======== DATA FOR THIS EXERCISE ========
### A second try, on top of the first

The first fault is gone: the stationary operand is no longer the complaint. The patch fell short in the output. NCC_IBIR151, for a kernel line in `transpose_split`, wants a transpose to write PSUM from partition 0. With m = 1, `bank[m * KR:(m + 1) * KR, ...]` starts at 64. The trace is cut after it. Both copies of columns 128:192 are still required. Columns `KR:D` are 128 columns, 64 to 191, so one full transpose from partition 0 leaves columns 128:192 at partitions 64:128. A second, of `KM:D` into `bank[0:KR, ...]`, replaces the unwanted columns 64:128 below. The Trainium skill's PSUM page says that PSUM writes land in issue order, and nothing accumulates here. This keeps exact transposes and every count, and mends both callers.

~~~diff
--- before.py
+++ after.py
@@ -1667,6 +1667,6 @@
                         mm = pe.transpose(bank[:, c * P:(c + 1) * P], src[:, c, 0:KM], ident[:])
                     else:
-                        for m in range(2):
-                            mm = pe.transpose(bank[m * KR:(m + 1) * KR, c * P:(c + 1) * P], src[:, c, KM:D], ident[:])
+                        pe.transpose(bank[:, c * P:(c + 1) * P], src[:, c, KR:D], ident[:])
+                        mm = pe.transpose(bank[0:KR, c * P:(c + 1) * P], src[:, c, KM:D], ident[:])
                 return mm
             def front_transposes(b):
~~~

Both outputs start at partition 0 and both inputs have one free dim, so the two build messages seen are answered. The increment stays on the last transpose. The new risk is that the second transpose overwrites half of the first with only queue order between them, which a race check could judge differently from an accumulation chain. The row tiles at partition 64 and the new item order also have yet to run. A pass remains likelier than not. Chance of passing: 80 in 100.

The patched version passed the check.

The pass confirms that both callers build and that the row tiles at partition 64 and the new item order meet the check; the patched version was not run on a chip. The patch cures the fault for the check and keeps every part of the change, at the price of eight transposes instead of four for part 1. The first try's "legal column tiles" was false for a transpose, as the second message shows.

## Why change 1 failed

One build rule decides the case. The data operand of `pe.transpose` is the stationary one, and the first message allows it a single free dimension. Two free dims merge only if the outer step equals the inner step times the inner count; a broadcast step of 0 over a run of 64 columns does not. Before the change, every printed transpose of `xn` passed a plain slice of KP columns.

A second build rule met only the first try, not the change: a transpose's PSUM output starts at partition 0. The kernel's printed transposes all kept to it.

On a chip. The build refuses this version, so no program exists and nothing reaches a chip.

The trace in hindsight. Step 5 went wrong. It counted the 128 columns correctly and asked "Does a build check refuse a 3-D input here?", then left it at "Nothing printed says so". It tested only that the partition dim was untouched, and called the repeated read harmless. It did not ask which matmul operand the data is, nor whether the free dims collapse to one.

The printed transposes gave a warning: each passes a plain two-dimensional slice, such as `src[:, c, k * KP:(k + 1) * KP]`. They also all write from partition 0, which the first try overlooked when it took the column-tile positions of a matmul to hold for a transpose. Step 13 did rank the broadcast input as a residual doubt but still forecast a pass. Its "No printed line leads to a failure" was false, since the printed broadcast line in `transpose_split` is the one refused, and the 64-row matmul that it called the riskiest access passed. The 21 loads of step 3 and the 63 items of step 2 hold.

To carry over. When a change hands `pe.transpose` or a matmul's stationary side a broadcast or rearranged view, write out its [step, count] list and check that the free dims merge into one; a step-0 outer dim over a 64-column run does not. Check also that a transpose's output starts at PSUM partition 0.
========
EXERCISE AIM:
The answer consists of the lines above that include the word "patched", each copied exactly.

ANSWER TO THIS TASK:
The patched version passed the check.
The pass confirms that both callers build and that the row tiles at partition 64 and the new item order meet the check; the patched version was not run on a chip. The patch cures the fault for the check and keeps every part of the change, at the price of eight transposes instead of four for part 1. The first try's "legal column tiles" was false for a transpose, as the second message shows.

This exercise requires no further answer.